Wednesday, December 30, 2009

2009.

It's the time of year that we are all reflecting on the past and looking to the future. Looking back over my year, I have such a mix of emotions and memories. I am very glad that today is the last day of 2009.

When this year started, I had such high hopes for a better year since 7 months of 2008 were spent in ttc disappointment, sadness, and frustration. 11 months of 2009 absolutely sucked. I was a hormonal, bitter infertile for so many of those months...and of course the ectopic put the icing on the cake. Lameness personified.

The last few weeks of 2009 have been better than any other, but I can't say that I'm experiencing sheer bliss. I am guarded.

I am choosing to be optimistic about this because I know that it's the best thing for my general health right now. I am focused on being stress and worry free, but I haven't let the happiness in like I imagine many fertile women do in the first few weeks. Don't get me wrong - I'm happy, but not giddy. Just cautiously hopeful!

I, like many of you, am anticipating a better year in 2010. Even if portions of it are less than perfect, I think that overall this will be a much needed improvement.

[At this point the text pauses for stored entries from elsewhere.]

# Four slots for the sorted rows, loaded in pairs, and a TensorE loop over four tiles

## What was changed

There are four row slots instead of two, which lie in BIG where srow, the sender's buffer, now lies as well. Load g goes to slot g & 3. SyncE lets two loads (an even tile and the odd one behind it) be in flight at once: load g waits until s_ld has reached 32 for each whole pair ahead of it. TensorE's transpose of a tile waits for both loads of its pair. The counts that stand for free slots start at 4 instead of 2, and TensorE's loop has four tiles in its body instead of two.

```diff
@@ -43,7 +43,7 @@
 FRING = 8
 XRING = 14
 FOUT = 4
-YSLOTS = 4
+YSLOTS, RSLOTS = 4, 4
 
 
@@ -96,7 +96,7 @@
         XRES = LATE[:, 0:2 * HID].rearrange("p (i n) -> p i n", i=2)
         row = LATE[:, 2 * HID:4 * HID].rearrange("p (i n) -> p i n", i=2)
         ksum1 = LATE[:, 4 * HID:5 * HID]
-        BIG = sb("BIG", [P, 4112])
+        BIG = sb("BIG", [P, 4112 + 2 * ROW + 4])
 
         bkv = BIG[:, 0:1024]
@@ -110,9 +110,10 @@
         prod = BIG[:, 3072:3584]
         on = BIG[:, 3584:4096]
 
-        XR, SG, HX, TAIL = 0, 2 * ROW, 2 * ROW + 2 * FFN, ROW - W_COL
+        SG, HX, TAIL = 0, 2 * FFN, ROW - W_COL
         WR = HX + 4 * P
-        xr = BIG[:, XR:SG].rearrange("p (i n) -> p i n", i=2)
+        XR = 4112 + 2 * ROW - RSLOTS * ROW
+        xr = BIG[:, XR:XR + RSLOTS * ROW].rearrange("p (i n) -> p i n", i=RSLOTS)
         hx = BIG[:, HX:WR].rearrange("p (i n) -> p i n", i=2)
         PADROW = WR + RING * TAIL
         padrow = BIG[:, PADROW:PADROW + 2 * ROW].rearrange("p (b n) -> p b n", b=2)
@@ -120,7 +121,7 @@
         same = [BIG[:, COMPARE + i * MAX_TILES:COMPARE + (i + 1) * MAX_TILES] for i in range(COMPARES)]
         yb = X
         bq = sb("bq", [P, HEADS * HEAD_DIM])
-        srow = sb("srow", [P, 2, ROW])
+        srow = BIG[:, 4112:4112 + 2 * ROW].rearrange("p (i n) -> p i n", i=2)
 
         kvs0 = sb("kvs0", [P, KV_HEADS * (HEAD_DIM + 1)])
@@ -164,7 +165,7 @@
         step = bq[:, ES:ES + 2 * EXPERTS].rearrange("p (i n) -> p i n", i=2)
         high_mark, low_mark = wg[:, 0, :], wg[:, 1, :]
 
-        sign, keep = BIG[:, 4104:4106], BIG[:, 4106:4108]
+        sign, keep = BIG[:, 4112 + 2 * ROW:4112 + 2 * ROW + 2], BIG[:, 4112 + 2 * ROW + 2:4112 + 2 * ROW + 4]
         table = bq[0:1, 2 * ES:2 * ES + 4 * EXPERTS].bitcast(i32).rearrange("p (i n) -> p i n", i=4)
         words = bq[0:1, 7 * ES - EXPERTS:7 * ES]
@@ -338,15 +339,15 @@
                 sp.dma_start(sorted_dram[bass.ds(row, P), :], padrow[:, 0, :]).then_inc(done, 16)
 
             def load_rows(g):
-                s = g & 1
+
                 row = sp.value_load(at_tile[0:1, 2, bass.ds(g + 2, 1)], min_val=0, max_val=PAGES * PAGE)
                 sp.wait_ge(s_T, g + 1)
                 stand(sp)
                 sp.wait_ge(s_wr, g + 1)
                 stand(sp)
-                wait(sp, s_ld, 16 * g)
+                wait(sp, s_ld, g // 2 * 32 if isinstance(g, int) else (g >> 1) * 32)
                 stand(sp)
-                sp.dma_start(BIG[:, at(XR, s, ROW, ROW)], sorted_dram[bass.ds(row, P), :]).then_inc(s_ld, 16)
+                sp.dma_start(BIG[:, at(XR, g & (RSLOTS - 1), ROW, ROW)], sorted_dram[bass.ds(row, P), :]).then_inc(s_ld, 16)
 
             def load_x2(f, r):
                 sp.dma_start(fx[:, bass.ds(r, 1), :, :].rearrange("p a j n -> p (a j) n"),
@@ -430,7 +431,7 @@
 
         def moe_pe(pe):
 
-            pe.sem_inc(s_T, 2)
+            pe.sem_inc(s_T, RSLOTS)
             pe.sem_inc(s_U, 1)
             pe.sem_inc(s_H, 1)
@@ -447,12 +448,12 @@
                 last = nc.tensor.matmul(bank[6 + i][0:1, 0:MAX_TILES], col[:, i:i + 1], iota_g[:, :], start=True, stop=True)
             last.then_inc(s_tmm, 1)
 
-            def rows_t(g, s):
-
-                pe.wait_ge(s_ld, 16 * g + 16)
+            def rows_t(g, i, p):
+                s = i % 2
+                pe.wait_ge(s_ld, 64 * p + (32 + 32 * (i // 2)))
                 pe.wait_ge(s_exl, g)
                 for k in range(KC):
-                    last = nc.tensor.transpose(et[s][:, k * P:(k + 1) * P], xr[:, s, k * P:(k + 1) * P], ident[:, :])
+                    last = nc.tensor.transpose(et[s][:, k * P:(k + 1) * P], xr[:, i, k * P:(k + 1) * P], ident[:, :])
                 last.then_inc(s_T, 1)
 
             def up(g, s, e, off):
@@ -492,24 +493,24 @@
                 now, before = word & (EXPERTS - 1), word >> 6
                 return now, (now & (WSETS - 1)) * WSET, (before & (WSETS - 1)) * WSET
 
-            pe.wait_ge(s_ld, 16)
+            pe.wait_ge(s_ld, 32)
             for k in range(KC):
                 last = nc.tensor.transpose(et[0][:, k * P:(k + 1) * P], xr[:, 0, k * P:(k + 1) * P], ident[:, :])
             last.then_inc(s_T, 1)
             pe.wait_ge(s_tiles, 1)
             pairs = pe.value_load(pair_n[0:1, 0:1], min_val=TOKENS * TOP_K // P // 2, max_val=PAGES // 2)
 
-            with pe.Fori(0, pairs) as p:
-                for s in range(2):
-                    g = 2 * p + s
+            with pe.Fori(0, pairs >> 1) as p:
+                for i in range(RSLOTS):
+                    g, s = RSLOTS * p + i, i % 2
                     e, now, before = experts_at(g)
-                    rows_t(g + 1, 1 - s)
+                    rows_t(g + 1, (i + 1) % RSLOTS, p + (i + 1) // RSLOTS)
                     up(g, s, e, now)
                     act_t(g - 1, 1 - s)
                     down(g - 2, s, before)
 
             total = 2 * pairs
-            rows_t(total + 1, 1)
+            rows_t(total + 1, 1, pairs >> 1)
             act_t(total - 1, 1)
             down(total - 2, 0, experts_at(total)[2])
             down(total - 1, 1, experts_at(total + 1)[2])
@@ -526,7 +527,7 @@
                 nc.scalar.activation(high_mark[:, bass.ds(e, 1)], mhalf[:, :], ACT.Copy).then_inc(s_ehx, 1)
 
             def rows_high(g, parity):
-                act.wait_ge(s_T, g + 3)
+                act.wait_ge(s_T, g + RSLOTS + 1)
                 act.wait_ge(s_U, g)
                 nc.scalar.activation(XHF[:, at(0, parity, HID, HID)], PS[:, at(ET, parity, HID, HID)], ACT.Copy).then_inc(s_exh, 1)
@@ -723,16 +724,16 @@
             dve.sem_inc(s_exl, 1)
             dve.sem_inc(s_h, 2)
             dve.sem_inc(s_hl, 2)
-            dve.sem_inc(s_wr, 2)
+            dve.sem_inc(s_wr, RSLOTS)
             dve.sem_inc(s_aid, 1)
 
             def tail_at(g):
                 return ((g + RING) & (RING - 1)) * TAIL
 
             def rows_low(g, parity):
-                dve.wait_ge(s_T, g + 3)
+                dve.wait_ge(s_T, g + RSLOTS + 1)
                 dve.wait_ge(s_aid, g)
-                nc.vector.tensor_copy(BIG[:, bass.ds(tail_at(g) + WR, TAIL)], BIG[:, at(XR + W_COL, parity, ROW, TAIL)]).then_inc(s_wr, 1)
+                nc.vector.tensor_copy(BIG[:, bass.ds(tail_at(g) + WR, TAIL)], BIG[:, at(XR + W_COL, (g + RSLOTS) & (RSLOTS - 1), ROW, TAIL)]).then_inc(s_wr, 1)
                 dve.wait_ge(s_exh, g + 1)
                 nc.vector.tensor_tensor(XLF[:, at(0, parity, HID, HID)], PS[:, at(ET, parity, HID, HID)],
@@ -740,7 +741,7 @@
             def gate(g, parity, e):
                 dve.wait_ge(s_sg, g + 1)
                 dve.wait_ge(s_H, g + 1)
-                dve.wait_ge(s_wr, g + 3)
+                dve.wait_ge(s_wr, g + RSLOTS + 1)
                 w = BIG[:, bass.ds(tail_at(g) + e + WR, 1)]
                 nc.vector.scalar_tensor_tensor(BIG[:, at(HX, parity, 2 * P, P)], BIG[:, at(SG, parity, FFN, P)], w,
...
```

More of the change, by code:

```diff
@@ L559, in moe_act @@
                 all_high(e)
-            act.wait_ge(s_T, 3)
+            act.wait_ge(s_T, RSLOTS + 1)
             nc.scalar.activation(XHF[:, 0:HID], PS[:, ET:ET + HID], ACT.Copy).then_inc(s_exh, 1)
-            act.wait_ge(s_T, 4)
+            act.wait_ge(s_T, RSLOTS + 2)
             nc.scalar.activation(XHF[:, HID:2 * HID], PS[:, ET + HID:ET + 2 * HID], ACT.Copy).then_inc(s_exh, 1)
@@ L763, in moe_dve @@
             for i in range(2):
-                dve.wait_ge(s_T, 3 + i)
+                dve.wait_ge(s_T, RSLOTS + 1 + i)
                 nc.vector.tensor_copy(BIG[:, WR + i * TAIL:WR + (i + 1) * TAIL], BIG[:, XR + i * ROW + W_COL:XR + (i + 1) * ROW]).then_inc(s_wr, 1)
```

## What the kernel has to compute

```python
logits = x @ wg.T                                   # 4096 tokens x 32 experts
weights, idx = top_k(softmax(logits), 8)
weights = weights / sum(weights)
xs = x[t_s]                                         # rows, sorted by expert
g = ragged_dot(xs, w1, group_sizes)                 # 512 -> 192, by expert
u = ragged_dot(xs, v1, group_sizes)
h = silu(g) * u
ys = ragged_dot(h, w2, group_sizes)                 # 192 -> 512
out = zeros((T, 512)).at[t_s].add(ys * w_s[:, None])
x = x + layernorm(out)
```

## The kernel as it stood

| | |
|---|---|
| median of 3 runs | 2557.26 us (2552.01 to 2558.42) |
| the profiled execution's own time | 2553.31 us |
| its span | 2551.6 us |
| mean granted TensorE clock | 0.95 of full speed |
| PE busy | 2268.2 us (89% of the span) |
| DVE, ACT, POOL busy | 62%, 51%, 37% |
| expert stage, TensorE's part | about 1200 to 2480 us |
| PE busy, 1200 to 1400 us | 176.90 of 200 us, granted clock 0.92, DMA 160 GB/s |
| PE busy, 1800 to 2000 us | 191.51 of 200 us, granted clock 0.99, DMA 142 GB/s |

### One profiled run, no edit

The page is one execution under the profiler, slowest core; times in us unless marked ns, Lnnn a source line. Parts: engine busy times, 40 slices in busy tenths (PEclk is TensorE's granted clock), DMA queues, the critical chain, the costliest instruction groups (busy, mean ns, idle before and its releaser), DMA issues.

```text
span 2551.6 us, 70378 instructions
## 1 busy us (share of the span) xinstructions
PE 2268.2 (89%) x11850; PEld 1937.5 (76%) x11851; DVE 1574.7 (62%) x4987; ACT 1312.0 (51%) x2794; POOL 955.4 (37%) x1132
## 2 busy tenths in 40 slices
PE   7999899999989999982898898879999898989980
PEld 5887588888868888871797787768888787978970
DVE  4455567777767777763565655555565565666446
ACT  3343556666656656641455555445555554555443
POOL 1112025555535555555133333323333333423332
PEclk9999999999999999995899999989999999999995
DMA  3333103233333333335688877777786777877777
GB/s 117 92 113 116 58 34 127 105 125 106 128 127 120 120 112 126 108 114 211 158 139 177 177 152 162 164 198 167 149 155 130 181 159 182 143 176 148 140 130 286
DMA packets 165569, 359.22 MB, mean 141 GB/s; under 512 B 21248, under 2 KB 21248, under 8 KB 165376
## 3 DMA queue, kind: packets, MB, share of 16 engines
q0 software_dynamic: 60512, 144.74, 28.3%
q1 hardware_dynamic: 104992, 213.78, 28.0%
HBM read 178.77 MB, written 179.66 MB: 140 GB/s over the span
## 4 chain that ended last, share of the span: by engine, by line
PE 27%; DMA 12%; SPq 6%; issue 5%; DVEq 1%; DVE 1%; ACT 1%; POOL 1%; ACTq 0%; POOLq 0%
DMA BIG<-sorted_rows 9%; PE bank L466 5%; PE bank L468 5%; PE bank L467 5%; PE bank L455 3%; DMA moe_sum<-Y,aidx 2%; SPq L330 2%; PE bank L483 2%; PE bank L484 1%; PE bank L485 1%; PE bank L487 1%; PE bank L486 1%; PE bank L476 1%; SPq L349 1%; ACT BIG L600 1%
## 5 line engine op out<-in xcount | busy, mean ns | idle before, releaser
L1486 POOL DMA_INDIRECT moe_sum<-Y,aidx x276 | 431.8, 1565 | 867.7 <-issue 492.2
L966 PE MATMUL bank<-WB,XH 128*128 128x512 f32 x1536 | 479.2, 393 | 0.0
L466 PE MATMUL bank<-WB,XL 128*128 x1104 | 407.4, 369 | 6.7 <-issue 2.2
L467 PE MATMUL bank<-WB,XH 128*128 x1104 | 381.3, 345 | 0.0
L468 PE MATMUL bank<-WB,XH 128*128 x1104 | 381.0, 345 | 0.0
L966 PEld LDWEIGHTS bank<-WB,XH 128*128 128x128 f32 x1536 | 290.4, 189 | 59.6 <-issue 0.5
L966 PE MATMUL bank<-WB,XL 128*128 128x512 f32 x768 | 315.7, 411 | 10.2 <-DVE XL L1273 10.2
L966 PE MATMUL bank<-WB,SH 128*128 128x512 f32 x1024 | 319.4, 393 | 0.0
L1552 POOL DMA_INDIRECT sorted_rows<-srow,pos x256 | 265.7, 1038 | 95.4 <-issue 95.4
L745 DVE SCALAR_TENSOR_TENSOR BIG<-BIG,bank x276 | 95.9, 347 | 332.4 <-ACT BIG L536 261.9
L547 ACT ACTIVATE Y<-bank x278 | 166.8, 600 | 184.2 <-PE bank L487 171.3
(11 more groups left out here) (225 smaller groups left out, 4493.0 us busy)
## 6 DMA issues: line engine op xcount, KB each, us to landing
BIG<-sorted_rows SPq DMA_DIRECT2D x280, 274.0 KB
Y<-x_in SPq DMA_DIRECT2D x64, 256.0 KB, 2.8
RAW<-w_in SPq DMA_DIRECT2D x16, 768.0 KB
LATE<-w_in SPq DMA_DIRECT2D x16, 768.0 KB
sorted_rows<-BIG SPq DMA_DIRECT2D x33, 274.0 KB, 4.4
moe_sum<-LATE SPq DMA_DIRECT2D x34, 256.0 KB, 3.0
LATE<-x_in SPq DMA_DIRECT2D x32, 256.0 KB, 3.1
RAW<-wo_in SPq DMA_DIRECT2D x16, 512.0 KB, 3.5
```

I'm thinking of you all, no matter where you are in your journey. Thank you, sincerely, for being an amazing support system to me this year. You've made me feel so less alone in this unfair struggle.

Happy New Year!

2 comments:

  1. I just noticed from your ticker that I am 1 week, 2 days ahead of you. Our due dates will be so close! Hope you're feeling well and that your u/s comes quickly! It seems like every day passes so slowly right now... Happy New Years!